¿Tiene usted tres minutos para hablar de… “Yo, Adicto” y por qué nos hace sufrir tanto?
La serie "Yo, Adicto" está siendo un verdadero impacto (y una llorera y un sufrimiento) para muchos de nosotros y por eso es necesario preguntar: ¿por qué nos afecta tanto... aunque no seamos adictos?
He sufrido mucho viendo “Yo, Adicto”. Y, en consecuencia, he llorado mucho viendo “Yo, Adicto”. Pero me parece muy interesante que, al comentar en un chat entre colegas cuánto me estaba haciendo llorar esta serie, uno de mis amigos intentara tirar por la broma fácil preguntando: “¿es porque te sientes identificado?”. Y, pese al shock inicial, no necesité ni dos segundos para responder: “SÍ”.
Un “SÍ” mayúsculo.
Porque ahí está la gracia de esta (más o menos) ficción televisiva: que, igual que ocurría con el libro de Javier Giner en el que está basada, te enfrenta a un espejo en el que te vas a ver reflejado aunque no hayas pasado por una adicción y un proceso de rehabilitación como el que aquí se retrata de la mejor forma posible.
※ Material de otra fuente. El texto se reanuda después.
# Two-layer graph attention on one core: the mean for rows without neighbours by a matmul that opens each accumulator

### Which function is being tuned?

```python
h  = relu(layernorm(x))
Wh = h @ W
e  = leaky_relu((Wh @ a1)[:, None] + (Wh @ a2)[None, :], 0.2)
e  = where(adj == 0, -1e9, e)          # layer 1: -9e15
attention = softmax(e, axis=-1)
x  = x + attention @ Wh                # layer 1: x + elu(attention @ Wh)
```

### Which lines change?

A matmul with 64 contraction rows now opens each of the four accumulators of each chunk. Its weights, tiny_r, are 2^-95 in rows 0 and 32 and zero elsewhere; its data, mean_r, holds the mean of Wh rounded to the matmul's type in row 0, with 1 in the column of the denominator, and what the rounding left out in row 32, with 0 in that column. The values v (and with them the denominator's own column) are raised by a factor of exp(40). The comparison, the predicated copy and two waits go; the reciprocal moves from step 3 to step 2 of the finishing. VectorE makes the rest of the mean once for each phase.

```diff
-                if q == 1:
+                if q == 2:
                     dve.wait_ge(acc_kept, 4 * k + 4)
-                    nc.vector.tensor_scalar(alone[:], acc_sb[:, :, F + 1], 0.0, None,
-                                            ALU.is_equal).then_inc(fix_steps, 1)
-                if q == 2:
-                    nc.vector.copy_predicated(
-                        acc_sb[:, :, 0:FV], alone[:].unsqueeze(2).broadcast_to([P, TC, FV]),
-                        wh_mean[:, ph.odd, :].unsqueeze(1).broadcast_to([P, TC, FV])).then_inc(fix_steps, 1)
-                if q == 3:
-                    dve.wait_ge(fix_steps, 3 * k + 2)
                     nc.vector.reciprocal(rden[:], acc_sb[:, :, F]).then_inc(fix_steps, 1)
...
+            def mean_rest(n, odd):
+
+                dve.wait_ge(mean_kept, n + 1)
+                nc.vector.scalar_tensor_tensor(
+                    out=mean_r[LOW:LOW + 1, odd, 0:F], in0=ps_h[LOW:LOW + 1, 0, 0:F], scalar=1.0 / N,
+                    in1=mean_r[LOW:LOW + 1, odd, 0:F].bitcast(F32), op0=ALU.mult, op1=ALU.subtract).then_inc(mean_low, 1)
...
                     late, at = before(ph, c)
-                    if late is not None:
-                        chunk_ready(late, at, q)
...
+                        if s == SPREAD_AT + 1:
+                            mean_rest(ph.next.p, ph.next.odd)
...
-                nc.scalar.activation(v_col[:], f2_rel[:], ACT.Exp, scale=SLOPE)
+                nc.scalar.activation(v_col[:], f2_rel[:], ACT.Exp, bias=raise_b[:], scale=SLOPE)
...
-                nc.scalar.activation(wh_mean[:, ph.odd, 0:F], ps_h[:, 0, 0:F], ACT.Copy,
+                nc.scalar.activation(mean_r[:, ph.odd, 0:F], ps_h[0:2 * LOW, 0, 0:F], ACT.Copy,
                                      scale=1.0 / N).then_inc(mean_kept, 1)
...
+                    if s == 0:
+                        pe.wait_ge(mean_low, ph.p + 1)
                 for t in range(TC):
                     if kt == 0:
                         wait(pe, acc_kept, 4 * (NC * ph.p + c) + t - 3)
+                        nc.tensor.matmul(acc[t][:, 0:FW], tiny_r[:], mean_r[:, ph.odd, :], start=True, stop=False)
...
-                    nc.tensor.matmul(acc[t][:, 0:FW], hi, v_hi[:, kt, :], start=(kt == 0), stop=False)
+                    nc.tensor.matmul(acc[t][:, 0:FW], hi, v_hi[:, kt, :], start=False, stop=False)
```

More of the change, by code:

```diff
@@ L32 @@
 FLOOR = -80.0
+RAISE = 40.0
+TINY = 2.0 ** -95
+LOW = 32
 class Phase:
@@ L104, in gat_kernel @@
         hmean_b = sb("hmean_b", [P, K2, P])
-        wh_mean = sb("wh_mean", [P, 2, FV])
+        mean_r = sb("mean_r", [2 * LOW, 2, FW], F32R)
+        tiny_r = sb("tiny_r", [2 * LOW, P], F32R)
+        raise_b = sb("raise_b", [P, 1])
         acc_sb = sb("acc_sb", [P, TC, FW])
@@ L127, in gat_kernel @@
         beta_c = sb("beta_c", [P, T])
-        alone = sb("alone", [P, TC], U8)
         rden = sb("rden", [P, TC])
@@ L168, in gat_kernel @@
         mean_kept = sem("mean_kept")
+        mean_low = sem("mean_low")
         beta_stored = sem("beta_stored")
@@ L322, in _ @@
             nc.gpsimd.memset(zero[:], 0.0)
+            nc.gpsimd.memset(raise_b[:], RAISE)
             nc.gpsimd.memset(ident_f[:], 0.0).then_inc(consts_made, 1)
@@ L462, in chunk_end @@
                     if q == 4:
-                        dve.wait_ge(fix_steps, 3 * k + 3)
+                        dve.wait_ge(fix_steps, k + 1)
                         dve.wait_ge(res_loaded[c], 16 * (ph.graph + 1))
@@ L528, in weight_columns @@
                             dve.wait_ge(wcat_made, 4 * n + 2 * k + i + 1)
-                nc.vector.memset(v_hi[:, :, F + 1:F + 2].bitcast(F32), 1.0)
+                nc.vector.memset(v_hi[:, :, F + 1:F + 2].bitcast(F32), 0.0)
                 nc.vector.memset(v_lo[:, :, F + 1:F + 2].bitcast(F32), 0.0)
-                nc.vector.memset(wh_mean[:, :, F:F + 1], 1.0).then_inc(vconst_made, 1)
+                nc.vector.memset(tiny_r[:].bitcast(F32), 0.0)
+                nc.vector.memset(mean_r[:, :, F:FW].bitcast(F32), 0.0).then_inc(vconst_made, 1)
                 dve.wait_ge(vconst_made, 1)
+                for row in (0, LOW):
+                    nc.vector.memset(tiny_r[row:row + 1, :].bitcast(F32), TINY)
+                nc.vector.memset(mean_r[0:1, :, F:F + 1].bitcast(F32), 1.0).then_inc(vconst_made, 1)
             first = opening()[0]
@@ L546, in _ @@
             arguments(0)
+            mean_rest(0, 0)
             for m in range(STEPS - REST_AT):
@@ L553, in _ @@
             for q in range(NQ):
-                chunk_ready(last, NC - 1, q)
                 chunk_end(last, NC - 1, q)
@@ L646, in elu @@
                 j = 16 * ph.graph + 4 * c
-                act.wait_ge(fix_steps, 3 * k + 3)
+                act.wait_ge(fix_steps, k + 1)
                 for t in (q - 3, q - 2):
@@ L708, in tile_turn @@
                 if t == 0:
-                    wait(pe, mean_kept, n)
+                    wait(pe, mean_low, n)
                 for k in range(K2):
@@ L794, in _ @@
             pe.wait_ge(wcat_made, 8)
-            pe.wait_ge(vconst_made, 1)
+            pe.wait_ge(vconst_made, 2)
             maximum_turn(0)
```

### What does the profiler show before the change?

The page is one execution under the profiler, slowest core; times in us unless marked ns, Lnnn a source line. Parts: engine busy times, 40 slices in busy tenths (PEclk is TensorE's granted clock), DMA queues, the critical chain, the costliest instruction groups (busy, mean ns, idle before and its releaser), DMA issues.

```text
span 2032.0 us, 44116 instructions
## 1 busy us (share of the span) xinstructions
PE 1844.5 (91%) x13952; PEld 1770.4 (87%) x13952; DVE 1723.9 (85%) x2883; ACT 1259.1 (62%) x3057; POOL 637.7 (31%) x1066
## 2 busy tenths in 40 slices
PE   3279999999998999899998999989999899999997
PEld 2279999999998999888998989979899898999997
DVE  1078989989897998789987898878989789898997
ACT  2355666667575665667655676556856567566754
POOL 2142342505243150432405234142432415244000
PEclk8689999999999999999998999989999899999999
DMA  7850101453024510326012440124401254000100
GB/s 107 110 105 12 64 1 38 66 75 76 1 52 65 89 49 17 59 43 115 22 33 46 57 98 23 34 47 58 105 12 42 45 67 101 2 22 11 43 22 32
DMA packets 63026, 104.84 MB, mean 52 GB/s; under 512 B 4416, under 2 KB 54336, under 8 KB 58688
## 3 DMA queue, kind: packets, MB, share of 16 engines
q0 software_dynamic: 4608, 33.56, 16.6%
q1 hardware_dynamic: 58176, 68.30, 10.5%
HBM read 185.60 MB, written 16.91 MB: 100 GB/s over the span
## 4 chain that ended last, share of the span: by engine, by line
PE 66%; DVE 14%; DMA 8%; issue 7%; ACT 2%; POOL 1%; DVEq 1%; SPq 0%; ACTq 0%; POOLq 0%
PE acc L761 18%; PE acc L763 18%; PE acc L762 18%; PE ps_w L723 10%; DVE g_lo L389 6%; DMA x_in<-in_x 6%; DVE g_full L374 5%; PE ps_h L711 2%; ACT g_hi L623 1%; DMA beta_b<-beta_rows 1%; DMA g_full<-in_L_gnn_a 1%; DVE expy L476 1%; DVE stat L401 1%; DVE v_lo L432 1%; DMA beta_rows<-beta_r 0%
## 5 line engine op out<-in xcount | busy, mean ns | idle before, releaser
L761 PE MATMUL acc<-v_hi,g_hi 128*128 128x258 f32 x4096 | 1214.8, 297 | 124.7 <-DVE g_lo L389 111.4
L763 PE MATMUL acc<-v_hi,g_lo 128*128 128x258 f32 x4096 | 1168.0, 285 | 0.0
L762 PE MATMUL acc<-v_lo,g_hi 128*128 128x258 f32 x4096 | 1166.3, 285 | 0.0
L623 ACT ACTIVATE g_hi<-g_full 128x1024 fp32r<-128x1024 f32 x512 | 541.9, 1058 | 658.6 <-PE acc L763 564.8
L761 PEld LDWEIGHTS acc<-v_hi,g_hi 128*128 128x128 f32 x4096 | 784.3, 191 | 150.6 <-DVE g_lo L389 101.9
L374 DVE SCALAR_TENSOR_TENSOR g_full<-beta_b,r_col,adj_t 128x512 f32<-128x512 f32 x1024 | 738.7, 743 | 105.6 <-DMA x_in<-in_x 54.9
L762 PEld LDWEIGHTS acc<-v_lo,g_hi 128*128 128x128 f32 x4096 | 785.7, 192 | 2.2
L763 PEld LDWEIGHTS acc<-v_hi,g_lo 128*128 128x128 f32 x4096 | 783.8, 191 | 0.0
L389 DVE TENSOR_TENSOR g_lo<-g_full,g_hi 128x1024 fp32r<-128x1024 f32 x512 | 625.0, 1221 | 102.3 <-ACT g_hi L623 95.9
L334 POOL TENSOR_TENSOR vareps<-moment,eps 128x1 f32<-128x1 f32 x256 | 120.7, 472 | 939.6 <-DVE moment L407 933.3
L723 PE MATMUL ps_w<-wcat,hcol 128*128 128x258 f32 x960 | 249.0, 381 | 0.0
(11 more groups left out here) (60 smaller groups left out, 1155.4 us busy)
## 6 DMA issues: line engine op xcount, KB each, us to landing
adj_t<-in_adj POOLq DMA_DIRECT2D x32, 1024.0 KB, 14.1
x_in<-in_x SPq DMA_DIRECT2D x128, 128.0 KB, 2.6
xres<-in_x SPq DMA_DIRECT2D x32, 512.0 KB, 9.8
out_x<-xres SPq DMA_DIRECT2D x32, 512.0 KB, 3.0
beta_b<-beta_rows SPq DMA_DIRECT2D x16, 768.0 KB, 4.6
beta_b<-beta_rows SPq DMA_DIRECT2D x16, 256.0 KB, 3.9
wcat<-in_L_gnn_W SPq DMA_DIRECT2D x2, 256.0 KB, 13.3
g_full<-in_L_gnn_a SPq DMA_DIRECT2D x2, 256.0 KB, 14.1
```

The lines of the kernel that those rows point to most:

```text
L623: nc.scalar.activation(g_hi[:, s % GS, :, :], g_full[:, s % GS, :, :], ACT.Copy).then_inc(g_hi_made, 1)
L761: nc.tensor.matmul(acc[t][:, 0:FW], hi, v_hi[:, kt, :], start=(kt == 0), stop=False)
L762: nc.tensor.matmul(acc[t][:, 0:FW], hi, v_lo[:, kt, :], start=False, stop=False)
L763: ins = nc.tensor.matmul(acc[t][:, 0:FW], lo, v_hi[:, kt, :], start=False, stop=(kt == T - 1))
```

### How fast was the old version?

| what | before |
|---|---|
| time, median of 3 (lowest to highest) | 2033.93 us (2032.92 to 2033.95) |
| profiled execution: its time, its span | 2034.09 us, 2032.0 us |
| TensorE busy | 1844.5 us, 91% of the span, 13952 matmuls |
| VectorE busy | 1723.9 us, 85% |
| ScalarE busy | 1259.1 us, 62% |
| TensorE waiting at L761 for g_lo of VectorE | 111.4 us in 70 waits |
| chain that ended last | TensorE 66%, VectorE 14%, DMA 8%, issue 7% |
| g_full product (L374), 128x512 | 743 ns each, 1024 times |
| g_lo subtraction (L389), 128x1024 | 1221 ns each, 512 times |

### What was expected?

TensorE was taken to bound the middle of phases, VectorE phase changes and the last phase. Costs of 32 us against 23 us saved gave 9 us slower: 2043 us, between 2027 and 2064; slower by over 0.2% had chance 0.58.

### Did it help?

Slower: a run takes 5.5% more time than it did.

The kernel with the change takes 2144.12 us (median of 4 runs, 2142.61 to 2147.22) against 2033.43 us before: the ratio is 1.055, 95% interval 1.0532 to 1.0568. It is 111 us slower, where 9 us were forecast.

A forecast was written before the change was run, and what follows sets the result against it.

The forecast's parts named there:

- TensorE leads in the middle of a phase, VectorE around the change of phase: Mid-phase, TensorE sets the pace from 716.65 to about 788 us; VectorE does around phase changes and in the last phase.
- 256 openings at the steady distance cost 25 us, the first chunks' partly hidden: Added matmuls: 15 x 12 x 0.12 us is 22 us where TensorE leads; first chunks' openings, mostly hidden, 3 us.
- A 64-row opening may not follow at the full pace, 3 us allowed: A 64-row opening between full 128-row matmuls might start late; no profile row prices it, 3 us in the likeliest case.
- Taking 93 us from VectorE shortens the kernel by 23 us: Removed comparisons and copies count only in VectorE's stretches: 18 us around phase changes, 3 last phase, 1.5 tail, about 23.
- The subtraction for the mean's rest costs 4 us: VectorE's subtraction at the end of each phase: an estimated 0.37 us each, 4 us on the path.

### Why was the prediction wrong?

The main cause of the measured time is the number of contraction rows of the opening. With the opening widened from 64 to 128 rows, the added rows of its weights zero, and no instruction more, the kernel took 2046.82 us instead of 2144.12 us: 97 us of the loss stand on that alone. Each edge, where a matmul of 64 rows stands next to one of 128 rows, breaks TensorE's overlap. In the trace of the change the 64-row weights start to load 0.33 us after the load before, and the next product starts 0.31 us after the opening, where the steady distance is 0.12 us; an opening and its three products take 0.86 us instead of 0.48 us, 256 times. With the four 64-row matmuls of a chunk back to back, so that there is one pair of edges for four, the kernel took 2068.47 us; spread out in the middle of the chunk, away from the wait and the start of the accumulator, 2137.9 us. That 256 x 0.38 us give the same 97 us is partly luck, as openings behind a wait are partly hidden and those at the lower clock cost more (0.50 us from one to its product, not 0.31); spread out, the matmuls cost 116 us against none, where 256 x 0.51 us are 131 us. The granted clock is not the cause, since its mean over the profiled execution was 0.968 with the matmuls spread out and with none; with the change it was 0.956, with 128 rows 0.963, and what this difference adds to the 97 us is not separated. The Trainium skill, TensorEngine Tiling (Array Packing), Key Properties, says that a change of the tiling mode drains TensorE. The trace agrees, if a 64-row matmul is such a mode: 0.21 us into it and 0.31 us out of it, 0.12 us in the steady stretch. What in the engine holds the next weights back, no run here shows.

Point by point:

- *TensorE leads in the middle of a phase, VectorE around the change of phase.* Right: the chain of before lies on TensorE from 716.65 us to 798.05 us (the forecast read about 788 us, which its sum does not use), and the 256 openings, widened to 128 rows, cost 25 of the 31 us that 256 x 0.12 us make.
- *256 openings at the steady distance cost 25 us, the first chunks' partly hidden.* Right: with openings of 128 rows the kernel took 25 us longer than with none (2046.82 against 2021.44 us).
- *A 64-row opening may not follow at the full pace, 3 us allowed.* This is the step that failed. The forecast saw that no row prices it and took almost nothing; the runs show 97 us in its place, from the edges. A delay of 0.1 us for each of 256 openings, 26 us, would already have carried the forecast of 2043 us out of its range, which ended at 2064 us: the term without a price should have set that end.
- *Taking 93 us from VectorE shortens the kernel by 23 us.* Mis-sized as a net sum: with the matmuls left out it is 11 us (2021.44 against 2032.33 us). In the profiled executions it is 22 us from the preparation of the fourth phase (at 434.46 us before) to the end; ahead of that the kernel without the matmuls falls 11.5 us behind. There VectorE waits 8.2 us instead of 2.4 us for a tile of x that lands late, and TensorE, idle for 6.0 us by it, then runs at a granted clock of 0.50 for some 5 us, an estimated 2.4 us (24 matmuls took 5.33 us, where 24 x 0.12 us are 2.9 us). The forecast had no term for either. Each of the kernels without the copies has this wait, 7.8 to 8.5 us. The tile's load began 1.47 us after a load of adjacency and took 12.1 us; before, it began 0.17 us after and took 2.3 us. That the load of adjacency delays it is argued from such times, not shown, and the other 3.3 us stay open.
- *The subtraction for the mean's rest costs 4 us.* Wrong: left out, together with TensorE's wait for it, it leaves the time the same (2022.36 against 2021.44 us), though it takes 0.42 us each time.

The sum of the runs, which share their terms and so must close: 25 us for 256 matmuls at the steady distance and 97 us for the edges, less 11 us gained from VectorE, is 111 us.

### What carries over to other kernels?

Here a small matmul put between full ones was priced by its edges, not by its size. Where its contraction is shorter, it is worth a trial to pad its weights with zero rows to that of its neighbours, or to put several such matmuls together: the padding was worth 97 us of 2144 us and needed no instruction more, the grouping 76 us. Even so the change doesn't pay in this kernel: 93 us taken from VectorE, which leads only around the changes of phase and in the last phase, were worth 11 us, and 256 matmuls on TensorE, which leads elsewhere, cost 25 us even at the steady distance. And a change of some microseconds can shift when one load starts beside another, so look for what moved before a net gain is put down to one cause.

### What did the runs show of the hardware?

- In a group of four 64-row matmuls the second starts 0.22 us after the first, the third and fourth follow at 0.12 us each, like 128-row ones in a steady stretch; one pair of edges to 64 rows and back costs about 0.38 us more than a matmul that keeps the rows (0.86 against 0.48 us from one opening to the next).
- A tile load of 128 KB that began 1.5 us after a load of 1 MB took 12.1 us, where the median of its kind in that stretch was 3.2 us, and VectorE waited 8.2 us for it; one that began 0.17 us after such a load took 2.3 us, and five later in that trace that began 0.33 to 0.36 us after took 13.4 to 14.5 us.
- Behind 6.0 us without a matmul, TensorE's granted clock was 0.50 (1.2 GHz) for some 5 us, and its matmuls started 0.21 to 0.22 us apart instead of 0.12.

Es decir: con el mayor de los equilibrios y huyendo del sensacionalismo.
Al fin y al cabo, la serie mantiene la estructura del libro original, concentrando en el angustioso primer capítulo la locura previa al ingreso en desintoxicación y reservando para el episodio final el abordaje de la vida del ex-adicto… pero poniendo ciertos límites (¡esos límites tan importantes!). Todo lo que hay en medio está reservado a la estancia de Giner en el centro en el que aprende a vivir sin las substancias a las que es adicto (cocaína y alcohol).
Lo interesante es que “Yo, Adicto” borda el equilibrio entre los extremos entre los que pendula el protagonista y, con él, el espectador. Por un lado, la mezcla de angustia y ansiedad que se plasma no solo de forma frontal (los estragos de la adicción), sino también en la lateralidad de los estallidos durante la terapia contra los demás, contra sí mismo, contra su familia. Por otro lado, la trenza de ternura y vulnerabilidad en los que Javi aprende a conectar con los demás y consigo mismo. Jodido equilibrio que seguro que te suena a ti tanto como me suena a mí.
Porque repito: el secreto de “Yo, Adicto” reside en que, partiendo de algo tan acotado como un momento concreto de la existencia de Giner, alcanza una universalidad desbordante. La serie te conecta inevitablemente con miedos que compartimos todos como el temor a perder el control en esas noches de fiesta en las que te dejas ir asumiendo que eso significa no saber hacia dónde te llevará el amanecer. Y no solo eso, sino que también te recuerda la importancia de los vínculos afectivos, de aprender a valorarte y a quererte (“eres suficiente”), de aceptar tus limitaciones (“no lo sé”) y marcar tus límites de la misma forma en la que los marca la misma serie cuando, por ejemplo, decide que no te explicará qué pasó con determinados adictos que compartieron proceso con Javi.
Si “Yo, Adicto” me ha hecho sufrir y llorar tanto, es porque yo también necesitaba, necesito y necesitaré aprender y seguir re-aprendiendo todos estos preceptos. Al fin y al cabo, no puedo evitar verme reflejado en algunos rasgos de Giner que él mismo señala como parte del problema que le condujo a la adicción: ser un bocazas con tendencia a la arrogancia, al name dropping y al coolism como forma de ocultar que, en el fondo, te sientes chiquitito. Pero es que, ¿quién no se siente chiquitito en esta era de las redes sociales que han creado un entramado destinado precisamente a mermar la auto-estima de todos y cada uno de nosotros?
La vida moderna ha escalado un problema que, para muchos, siempre estuvo ahí. Ser guay, molar, surfear la ola del momento… Cuando yo tenía 20 años, mi mayor deseo era formar parte de la escena cultural de Barcelona. Y aquello, de alguna forma u otra, parecía asequible. El problema es cuando aquel modelo de aspiracionalidad ha acabado por escalar a sistemas globales en los que no solo es fácil sentirse insignificante, sino que abocan a comportamientos compulsivos y, obvio, a adicciones de todo tipo.
Porque uno no solo se hace adicto a sustancias catalogadas como adictivas. También puede ser adicto, por ejemplo, al scroll infinito que te proporciona una (falsa) sensación de conexión con el entorno mientras te induce a una silenciosa huida de ti mismo, invisibilizando cualquier tipo de inseguridad que queda enterrada, simple y llanamente, en la hiperactividad mental. Si no tienes tiempo de pensar en nada, tampoco tienes tiempo para mirar hacia dentro de ti.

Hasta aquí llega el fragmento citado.